Abstract
Purpose: Pemetrexed is the only FDA approved treatment for mesothelioma and is a second line agent for treatment of non-small cell lung carcinoma (NSCLC). Pemetrexed is inhibited by folate and its analogs, which are components of many culture media, making it challenging to study pemetrexed in vitro. In order to accurately evaluate pemetrexed’s effects in vitro, the protocol for a standard chemosensitivity assay, the ChemoFx drug response marker, had to be modified.
Experimental Design: Novel rinse and media change steps were assessed and then added to the assay protocol in order to observe pemetrexed activity. The intraday and interday stability of pemetrexed were also established under the adapted protocol. Then, the modified protocol was used to examine pemetrexed in 65 ex vivo lung cancer specimens.
Results: Substituting 5% RPMI + EGF for BEGM allowed pemetrexed to exert its anticancer activity in the ChemoFx DRM. ChemoFx classified 6.2% of the lung specimens as responsive, 9.2% as intermediate responsive and 84.6% as non-responsive to pemetrexed.
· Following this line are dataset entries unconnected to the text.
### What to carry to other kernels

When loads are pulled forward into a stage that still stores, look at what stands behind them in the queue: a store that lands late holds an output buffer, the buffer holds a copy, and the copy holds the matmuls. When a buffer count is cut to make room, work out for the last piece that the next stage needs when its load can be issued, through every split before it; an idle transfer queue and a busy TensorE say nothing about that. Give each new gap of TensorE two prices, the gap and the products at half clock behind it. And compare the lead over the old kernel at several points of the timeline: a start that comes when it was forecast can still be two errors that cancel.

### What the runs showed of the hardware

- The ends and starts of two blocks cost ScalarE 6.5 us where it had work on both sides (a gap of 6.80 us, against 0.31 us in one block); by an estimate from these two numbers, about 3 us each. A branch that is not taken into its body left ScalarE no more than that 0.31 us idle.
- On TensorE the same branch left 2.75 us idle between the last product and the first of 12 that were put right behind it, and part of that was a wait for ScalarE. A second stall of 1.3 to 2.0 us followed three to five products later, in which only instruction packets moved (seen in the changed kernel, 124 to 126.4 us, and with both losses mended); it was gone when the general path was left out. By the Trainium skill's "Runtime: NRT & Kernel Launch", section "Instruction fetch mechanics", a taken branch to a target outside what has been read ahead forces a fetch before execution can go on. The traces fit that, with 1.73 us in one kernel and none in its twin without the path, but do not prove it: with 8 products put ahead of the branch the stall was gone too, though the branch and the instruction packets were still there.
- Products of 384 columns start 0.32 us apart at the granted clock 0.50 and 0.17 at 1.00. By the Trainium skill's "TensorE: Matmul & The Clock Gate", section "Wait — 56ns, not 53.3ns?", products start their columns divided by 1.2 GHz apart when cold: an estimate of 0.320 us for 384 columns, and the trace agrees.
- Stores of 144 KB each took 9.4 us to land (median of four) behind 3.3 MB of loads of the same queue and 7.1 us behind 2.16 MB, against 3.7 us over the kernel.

Conclusions: Adapting the ChemoFx protocol allowed for the accurate evaluation of pemetrexed anticancer activity in ex vivo lung specimens. ChemoFx evaluation may provide an indication of a patient’s clinical response to the drug prior to pemetrexed treatment. Having this information when treatment options are being considered could avoid wasted time, unnecessary costs and needless side effects that are the result of an inappropriate chemotherapy regimen.
Disclosure of Potential Conflicts of Interest
No potential conflicts of interest were disclosed.
Acknowledgments
Rebecca J. Palmer, PhD assisted in the preparation of this manuscript. Yang Feng provided assistance with statistical analyses included in this manuscript.